四宝配合的嘿嘿傻笑,陆缜心放下不少,对那姓沈的书生便也不多在意了,但他许久之后想想,还是对自己着人查一查沈华采的举动颇为庆幸。
东厂办事儿利落,没过两天就把他要的东西呈了上来,成安一脸怪异的在一边解释道:“督主,奴才按照您的吩咐查了查那小子,发现这小子还真有点不对的地方,不过这得从他的背景开始讲了。”
陆缜斜了他一眼,成安再不敢卖关子:“他爹名叫沈夙,曾官居四品,也算是一颇有手段的人物了,就是命不大好,当初牵扯进当初蜀王谋逆的案子里。”
蜀王谋逆算是京里这些年最大的案子了,牵扯数万人,查了两三年才彻底查清,就连谢家王家这样的簪缨世家都倒了台,更别说寻常官宦了。
成安继续道:“沈夙也算出身名门,不过却只是旁支,娶了谢家偏房的嫡女为妻,生下一对儿龙凤胎,他后来因为谢家女被牵连,不过他自己本事了得,虽然丢了官职,一家人性命却是无碍的,日后还有东山再起的机会,可惜偏偏时运不济,他的案子被一个跟他素有嫌隙的同僚知道了,想法子坑了他一把,竟把他儿子加到了要入宫为奴的名单上…”
他说到此处,深吸了口气道:“那孩子…就是四宝。”
陆缜搭在桌案上的手猛地攥紧了,不过一瞬的功夫他就松开,垂眼遮住眼底的阴郁狠厉,淡然道:“继续。”
成安连连叹气,想想好好的一个孩子因为官场风云,被算计着净身送入宫,心里也有些感慨:“沈夙曾经受过重伤,之后不管是夫人妾室都再无所出,按说四宝就是他独子,这孩子进宫之后,就算他有能耐起复,香火也就此绝了…”
陆缜随意翻了翻桌上的卷宗,问道:“那这个沈华采是怎么来的?”
成安道:“也是他们沈家气数未尽,这孩子是沈夙受伤之前和一个烟花女子所生,后来那女子寻上门来,把孩子交给他们抚养,虽说这孩子出身不好,但沈家这时候也不会计较这个了,直接把他记在了嫡母的名下。
陆缜觉着这事儿透着蹊跷:“这么说四宝和这个沈华采是同父异母的兄弟?他生母是楚馆女子,这事儿你们是怎么得知的?”
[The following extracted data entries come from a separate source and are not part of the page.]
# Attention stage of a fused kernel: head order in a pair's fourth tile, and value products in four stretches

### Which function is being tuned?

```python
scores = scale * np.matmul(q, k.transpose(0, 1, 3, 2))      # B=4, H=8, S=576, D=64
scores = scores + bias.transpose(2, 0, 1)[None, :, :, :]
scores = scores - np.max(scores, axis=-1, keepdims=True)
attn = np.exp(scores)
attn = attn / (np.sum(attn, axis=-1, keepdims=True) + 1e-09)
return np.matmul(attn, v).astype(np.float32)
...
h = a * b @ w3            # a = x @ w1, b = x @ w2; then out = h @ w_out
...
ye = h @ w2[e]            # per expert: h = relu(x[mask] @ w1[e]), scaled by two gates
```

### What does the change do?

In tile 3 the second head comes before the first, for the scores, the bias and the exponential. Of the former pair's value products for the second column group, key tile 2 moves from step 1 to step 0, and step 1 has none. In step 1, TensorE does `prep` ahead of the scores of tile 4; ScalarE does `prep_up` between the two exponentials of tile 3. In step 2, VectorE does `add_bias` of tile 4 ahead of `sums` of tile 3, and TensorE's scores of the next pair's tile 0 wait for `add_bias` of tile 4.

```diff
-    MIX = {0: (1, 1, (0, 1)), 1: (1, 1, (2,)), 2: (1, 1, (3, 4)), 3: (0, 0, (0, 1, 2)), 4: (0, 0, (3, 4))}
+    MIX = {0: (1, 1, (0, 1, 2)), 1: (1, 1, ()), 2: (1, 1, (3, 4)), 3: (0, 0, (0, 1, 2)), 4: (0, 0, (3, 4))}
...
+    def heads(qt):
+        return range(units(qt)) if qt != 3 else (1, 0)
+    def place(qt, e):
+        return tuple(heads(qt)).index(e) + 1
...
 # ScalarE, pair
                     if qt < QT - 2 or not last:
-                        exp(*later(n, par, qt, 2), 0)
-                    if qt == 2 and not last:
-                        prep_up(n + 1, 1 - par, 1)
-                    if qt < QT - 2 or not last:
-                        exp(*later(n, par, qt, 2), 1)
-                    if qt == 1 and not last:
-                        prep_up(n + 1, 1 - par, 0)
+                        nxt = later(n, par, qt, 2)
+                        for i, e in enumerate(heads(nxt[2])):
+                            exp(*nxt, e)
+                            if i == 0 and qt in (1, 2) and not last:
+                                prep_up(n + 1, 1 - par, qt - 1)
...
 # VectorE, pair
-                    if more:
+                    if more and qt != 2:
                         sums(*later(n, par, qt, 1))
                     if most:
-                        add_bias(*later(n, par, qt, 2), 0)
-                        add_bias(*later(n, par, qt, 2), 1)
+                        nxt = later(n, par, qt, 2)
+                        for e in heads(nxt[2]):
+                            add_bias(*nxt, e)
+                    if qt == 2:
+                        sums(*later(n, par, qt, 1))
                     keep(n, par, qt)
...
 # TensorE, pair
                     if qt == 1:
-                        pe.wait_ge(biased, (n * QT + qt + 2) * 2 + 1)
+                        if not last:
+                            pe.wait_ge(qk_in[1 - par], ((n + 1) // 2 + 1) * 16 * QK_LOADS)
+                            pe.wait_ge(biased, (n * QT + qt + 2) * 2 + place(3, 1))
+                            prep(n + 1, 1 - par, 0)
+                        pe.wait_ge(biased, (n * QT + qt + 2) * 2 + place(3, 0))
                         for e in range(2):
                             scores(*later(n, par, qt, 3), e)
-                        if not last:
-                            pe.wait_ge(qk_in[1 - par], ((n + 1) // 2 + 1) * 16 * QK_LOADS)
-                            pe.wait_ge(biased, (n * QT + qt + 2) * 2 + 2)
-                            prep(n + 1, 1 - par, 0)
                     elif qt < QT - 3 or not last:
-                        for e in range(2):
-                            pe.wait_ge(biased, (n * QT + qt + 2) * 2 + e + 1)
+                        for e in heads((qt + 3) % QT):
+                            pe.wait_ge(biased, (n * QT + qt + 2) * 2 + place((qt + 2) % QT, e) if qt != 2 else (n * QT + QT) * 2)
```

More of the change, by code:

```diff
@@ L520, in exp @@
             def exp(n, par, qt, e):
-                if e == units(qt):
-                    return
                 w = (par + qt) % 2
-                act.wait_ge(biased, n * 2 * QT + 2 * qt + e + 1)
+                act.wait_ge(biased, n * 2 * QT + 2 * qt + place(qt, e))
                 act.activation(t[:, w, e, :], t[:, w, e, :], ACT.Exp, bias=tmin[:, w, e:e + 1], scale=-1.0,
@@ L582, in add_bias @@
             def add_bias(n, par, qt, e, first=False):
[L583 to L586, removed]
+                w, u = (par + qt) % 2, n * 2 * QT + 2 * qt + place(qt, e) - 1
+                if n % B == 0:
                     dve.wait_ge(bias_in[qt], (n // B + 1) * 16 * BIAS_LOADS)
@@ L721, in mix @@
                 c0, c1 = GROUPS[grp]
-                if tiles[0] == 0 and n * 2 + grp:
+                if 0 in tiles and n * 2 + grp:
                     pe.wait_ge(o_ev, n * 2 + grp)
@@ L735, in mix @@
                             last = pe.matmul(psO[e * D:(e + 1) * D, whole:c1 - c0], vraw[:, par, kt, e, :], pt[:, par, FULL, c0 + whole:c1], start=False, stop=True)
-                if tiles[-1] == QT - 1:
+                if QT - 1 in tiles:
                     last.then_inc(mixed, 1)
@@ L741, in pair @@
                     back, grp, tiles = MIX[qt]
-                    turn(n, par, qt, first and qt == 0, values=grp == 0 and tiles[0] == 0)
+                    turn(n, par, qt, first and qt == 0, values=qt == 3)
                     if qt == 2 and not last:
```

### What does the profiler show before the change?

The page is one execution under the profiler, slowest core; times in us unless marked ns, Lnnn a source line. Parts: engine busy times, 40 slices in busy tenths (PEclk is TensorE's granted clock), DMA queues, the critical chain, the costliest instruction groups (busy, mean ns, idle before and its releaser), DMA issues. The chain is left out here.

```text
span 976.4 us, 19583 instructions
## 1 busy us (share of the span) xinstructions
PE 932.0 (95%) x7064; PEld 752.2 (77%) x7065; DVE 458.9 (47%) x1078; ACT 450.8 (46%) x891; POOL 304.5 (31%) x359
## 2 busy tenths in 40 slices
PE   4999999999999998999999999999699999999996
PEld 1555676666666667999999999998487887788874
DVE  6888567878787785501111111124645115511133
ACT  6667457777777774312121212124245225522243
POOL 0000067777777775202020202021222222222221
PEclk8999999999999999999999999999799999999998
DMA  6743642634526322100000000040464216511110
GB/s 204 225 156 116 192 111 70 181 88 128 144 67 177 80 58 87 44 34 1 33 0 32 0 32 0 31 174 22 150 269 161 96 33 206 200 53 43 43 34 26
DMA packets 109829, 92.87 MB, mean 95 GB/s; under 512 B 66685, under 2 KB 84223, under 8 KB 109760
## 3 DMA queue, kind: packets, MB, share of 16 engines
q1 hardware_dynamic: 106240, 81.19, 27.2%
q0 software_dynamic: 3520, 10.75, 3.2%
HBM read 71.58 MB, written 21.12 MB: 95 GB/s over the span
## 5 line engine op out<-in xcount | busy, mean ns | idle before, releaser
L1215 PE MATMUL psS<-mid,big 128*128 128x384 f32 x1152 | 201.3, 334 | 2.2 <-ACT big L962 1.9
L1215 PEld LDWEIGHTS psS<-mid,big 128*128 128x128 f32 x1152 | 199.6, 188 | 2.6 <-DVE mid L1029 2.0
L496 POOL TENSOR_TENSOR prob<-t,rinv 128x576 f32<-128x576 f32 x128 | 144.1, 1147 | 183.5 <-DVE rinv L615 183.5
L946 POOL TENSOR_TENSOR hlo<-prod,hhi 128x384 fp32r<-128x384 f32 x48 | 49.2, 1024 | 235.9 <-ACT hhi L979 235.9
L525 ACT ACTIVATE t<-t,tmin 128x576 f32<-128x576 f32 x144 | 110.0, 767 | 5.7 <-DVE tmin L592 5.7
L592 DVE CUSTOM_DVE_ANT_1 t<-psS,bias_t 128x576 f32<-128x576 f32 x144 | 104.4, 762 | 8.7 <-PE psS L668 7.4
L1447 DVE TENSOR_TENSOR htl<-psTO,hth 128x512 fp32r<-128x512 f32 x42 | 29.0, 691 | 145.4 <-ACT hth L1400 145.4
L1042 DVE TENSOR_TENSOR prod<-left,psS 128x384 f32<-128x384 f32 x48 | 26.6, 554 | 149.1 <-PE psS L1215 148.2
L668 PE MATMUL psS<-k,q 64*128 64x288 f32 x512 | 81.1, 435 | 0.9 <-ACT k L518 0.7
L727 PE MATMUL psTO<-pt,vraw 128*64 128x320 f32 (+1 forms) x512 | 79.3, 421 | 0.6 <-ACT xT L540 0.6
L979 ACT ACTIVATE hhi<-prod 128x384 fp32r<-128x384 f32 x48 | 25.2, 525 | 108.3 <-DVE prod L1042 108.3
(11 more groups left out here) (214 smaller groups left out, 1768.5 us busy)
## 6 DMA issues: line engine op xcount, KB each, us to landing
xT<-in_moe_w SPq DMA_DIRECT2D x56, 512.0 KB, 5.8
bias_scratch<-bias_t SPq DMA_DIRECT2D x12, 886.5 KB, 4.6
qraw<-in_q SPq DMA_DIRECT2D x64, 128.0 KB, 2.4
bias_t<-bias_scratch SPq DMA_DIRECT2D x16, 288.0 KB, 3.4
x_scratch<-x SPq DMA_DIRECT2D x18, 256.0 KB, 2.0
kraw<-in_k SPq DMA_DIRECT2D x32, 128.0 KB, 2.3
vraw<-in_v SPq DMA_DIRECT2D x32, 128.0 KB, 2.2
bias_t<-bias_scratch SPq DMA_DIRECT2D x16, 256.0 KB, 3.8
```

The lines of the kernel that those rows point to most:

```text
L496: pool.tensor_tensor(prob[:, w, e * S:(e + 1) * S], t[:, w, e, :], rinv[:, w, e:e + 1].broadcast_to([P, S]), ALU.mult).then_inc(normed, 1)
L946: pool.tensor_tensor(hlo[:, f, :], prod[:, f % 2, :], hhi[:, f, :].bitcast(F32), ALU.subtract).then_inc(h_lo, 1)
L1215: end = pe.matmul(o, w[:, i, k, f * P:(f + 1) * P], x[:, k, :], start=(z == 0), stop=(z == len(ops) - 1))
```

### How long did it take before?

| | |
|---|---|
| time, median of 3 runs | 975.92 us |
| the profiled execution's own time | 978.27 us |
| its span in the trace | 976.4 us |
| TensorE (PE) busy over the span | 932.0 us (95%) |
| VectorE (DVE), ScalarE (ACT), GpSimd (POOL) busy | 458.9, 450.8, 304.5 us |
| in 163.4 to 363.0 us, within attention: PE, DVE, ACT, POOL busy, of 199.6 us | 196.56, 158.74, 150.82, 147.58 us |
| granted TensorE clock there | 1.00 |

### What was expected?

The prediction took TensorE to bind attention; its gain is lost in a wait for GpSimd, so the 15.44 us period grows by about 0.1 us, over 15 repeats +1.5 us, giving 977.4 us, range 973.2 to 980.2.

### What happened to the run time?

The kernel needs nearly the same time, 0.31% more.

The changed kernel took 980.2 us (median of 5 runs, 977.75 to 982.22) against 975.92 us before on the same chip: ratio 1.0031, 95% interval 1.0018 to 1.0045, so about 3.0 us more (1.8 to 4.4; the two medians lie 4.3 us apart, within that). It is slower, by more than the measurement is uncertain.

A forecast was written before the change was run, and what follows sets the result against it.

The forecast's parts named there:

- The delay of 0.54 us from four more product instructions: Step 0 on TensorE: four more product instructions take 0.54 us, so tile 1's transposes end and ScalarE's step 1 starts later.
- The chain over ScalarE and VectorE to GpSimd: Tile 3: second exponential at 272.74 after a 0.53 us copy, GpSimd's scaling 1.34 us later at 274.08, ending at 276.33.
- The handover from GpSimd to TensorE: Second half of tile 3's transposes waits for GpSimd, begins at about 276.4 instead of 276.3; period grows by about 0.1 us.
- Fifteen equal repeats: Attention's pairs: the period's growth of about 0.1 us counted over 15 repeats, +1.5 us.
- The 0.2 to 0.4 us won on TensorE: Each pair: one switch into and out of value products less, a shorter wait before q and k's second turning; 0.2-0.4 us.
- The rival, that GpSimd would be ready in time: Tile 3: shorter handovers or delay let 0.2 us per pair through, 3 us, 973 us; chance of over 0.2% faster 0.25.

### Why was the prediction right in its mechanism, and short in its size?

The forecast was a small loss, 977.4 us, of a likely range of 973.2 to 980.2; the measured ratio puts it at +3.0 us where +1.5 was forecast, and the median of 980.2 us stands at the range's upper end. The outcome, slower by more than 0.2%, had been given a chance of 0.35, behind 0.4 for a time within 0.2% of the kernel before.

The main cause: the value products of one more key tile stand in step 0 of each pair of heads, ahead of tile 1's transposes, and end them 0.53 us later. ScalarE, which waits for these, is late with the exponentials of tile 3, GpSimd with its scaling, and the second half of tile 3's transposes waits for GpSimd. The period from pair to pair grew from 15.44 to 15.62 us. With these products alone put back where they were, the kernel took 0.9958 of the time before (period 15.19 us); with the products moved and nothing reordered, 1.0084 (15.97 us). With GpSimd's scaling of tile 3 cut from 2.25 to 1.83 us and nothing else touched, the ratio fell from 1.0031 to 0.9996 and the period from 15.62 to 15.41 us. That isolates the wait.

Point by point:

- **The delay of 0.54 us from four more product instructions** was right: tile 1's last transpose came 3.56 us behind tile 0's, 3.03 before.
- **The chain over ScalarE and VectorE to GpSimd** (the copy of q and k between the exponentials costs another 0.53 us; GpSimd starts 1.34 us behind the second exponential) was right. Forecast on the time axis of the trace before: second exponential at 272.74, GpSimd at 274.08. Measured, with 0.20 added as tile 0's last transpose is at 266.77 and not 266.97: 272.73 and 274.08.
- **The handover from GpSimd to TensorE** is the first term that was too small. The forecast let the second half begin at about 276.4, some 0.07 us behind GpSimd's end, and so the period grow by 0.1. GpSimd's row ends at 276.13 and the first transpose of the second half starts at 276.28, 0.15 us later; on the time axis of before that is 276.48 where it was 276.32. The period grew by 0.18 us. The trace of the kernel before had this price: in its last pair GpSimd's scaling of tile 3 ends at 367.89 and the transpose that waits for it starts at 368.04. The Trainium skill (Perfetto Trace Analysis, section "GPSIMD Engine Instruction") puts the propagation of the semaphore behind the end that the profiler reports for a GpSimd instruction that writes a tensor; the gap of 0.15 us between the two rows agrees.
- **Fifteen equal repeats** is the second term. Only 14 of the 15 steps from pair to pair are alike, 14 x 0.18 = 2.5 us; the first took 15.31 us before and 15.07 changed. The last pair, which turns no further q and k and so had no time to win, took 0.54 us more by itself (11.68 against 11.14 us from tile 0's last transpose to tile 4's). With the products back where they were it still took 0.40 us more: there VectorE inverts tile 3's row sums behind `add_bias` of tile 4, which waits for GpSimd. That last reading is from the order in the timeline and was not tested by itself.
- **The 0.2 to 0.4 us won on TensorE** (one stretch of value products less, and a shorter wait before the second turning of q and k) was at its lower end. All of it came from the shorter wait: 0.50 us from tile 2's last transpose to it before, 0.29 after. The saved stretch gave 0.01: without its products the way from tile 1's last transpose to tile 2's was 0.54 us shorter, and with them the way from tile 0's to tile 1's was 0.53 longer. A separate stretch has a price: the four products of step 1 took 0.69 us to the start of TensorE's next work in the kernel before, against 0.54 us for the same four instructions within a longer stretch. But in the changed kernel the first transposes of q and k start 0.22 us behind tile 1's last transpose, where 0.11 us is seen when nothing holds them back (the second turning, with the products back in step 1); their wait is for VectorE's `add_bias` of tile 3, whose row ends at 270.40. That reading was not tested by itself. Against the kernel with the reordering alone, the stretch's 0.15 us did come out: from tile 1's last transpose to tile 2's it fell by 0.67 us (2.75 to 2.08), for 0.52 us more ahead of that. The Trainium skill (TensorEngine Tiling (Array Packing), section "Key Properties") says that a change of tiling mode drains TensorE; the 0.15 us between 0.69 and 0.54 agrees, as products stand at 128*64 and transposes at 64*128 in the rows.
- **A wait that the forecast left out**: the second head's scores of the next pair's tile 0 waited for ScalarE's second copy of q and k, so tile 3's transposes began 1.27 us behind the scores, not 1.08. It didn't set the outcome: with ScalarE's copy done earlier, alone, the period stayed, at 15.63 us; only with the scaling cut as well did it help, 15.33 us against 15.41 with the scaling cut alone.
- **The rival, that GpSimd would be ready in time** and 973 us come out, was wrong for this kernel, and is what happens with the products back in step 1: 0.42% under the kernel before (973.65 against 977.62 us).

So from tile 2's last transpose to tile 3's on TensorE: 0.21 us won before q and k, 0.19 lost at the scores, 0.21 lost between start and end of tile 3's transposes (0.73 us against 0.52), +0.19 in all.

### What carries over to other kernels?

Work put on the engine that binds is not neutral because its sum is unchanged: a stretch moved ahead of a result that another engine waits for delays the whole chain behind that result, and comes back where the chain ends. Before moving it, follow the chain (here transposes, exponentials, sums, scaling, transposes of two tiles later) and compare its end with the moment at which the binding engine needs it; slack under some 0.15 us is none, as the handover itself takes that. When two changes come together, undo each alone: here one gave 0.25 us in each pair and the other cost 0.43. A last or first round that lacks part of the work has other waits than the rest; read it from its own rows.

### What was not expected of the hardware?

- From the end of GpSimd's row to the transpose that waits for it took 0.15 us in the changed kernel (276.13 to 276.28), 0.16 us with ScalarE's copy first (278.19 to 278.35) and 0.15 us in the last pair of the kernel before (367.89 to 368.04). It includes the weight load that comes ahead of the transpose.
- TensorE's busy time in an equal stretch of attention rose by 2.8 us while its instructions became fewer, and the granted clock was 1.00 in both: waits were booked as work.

成安怔了怔才答道:“是沈家对外宣称的,再说认个娼妓所出的孩子为嫡出,究竟不是什么光彩事儿,他们也没必要在这上头欺瞒。”
陆缜缓缓道:“既然不是光彩事,为何不把他的出身隐藏好,反而还要让外人知晓?两人是同父异母,为何年纪瞧着却差不多?”
成安想了想,小心猜测道:“这奴才也不清楚,不过沈夙也不是多坚贞的人,八成是他在正头太太怀孕的时候没把持住,在外面偷腥留了种,当时可能自己都不知道,多年之后才被寻上门来,后来没准是滴血认亲,发现这孩子真是自己的,正好家里后继无人。”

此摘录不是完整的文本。